I fail to see the 2 form factor but here's something I found inside the documentation an application can request the last 3 digits of a user phone number + valid email to allow a successful login.

http://unloq.readme.io/v1/docs/authenticate

DIGITS_REQUIRED

Please provide the last 3 digits of your profile's phone number. (Only when application has its authentication type set to email and digits

This method isn't secure unless both the website and phone display a code (e.g. a short hash over a Diffie-Hellman, or other, shared secret and the session id) so you can determine which session you're authenticating. Otherwise, anyone who can determine that you're logging in (traffic analysis is possible even if it's encrypted) can initiate a timing attack.

I've also only glanced over the API docs, but it looks like the app just provides a secret to the server with each authentication request. So this is still essentially password authentication, you're just relying on your phone being more secure than a potentially key-logged terminal.

The system has some built-in rules that prevent timing attacks from happening, so that only one authentication request may be active per user. A few other rules run in the background, preventing other similar attacks. In relation to the communication between the service server and our server, we're currently offering the traditional api key/secret method, but we will roll out RSA-enabled calls.

In relation to the phone, users may pin-protect (for now, we're looking into additional methods) each individual profile. The main difference is that the user no longer uses the same communication channel (browser-server) to send the full set of credentials, with UNLOQ, a separate channel is used (device-UNLOQ paired connection)

If you use a PIN, make sure you encrypt the API secret with the PIN and do NOT store a hash or any other means by which to verify that the PIN is correct. I'd also suggest an (UNencrypted) secret device token such that you can actually detect when an app install is being used with a bad (incorrectly decrypted) API key and disable it after N attempts. This will prevent people abusing this policy for DoS against regular friendly usernames.

If you do that, enforce TLS/SSL, and display a session code to stop timing attacks (even if you only allow one login at a time, it's still vulnerable to race), then it's not terrible.

You should also add an API for session management, so I can always see what sessions are active under my account and kick them out if they look suspicious.
> Think Fort Knox like. We use the same algorithms approved for top secret information like AES 256, SHA3 and public-private key encryption.

statements like this make me very very nervous as AES by itself is basically useless and the impotent part being how they use AES.

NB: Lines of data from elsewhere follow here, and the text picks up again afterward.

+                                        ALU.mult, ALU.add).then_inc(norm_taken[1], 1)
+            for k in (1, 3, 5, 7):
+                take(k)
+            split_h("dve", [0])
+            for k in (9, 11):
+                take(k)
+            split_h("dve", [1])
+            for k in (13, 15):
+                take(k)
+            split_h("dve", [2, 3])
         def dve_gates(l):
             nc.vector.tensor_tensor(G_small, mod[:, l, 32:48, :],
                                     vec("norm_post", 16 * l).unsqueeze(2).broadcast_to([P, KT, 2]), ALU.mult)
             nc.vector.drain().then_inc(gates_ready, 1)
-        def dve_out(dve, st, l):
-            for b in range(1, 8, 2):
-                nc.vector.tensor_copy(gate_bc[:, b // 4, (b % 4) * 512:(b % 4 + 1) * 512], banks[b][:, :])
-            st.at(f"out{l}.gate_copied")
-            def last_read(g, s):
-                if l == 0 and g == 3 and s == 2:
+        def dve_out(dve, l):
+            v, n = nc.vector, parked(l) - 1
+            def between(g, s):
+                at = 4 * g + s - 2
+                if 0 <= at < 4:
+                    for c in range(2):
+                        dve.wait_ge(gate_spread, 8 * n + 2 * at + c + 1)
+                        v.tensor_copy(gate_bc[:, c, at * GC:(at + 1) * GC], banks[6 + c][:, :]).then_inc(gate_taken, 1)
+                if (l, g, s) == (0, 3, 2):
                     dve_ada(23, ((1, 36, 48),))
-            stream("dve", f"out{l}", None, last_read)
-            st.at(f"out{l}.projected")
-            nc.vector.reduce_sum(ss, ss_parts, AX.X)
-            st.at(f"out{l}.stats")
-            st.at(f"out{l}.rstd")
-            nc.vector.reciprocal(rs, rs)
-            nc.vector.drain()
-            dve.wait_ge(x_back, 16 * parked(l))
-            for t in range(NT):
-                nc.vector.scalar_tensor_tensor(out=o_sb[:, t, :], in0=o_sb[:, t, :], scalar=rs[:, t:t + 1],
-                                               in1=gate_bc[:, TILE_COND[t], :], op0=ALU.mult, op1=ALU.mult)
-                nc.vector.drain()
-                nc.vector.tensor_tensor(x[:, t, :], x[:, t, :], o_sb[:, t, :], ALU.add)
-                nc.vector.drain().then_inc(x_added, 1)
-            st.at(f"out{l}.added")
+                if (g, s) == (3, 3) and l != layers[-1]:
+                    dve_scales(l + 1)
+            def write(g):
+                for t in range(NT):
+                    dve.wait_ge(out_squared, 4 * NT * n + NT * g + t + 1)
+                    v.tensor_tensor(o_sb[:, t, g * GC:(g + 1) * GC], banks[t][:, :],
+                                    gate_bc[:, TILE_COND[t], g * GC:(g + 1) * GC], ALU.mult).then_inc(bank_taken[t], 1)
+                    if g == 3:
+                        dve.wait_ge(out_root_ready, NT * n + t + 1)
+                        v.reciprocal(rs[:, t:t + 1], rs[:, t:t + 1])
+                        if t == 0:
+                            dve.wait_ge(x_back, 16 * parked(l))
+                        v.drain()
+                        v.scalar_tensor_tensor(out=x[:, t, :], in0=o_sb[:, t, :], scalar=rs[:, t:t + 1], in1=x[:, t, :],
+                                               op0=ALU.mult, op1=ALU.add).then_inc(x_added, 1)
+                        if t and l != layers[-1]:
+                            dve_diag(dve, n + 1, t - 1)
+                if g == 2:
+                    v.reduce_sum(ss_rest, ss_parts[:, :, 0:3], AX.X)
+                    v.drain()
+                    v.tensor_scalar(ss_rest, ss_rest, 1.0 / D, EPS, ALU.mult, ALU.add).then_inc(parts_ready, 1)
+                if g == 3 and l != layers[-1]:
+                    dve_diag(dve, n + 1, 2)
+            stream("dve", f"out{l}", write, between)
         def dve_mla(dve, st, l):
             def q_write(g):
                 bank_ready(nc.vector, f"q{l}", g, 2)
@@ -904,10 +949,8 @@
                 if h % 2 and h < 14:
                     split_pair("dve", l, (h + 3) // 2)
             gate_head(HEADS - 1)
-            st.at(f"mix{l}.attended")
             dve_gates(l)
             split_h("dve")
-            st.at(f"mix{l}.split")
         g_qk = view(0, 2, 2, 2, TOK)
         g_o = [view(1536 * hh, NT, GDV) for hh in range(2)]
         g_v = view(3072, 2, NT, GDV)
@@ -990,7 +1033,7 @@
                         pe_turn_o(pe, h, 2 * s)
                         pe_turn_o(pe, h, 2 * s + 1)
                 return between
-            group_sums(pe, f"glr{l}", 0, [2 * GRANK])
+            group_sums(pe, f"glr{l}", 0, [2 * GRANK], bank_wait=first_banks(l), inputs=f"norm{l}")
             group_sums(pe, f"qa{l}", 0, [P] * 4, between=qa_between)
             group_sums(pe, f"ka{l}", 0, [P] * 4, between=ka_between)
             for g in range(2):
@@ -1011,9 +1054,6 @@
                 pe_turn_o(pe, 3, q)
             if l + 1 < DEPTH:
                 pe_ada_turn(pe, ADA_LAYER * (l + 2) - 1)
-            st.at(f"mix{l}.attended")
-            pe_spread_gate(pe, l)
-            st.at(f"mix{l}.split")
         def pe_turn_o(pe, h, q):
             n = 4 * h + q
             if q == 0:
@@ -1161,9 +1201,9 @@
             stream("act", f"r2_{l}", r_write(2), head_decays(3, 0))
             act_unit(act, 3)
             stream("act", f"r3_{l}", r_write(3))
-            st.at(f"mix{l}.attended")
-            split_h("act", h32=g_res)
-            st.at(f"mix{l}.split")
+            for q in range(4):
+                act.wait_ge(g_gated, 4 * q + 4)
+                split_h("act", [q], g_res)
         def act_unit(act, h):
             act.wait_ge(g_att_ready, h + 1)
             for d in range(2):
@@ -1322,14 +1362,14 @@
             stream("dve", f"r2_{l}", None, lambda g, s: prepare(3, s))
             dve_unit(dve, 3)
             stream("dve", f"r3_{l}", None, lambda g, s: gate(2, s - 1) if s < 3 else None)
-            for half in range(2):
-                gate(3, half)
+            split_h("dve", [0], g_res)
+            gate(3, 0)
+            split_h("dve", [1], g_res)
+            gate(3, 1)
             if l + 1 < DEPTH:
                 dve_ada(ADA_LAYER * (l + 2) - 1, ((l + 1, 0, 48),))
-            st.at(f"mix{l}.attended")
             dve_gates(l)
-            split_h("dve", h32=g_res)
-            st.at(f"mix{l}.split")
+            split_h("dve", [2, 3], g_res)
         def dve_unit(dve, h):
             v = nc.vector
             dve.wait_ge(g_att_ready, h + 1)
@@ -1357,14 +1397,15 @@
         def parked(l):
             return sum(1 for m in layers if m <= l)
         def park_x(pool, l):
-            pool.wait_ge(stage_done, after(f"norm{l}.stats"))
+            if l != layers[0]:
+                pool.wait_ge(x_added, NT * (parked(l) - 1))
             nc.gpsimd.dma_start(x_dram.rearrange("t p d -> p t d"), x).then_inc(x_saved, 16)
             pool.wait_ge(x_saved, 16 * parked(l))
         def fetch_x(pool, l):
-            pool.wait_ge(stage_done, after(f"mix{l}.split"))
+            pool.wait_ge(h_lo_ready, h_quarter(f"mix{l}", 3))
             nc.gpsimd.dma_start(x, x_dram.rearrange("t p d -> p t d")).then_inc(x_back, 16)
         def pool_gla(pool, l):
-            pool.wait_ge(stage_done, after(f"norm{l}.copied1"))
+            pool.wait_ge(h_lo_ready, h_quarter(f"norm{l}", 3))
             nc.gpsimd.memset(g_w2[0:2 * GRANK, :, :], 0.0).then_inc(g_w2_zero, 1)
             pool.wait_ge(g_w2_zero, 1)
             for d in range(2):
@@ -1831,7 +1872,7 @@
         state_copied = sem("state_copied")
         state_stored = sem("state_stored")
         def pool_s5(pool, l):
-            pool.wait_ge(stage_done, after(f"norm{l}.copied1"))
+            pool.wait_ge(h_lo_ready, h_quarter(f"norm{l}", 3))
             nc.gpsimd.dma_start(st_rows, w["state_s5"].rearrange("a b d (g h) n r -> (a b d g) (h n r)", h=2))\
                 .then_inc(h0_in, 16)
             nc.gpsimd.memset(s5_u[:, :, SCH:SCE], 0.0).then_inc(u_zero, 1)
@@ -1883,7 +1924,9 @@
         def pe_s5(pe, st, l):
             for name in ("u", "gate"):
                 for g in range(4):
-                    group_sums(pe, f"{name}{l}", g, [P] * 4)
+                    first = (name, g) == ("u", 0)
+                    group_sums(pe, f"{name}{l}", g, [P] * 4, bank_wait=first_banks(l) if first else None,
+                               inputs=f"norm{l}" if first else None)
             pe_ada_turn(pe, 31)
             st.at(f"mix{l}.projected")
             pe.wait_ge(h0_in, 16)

I thought this would be a write-up on SQRL https://www.grc.com/sqrl/sqrl.htm that uses QR codes and a secure identity database on your phone to authenticate you. Unlike the article, SQRL is an open protocol that can be developed and used by anyone. It is in alpha stages but I have used a prototype and it works really well.
It also has other merits. It is stateless (so all you need is to save the master key offline). And it doesn't rely on a third party (so no one else that you and the website you log in to knows about your relationship).
SQRL is worse in many respects. While it uses public key cryptography, which helps in the MITM scenario, it suffers from only weakly addressing the complexities of spoof protection (A malicious site, or a trustworthy but compromised site, can display a QR code for a different website or session). UNLOQ avoids some of this because it relies on direct notifications from the server to your phone (hopefully over TLS, which makes MITM unlikely)
But do you know any system that can eliminate a MITM attack?
I like how "extremely secure, 2 form factor, idiot proof login system" is bold and "once the user has the unloq app installed and configured" is not.
Being a bit paranoid, how do I know you won't login as any of my users without their permission? Or in other words, if your systems get compromised, how can I be sure that my system won't get unauthorised logins?
The article starts with the words "Imagine you want to try the service offered by a site, but you have to log in to be able to do it." That's a problem statement, and the solution is clear: Let users try your service without forcing them to log in. That's it. It's that simple: Offer a demo. No third-party two-factor-authentication-by-people-who-don't-understand-what-two-factor-means stuff needed.

Once you have people hooked, they will gladly open an account if they intend to return.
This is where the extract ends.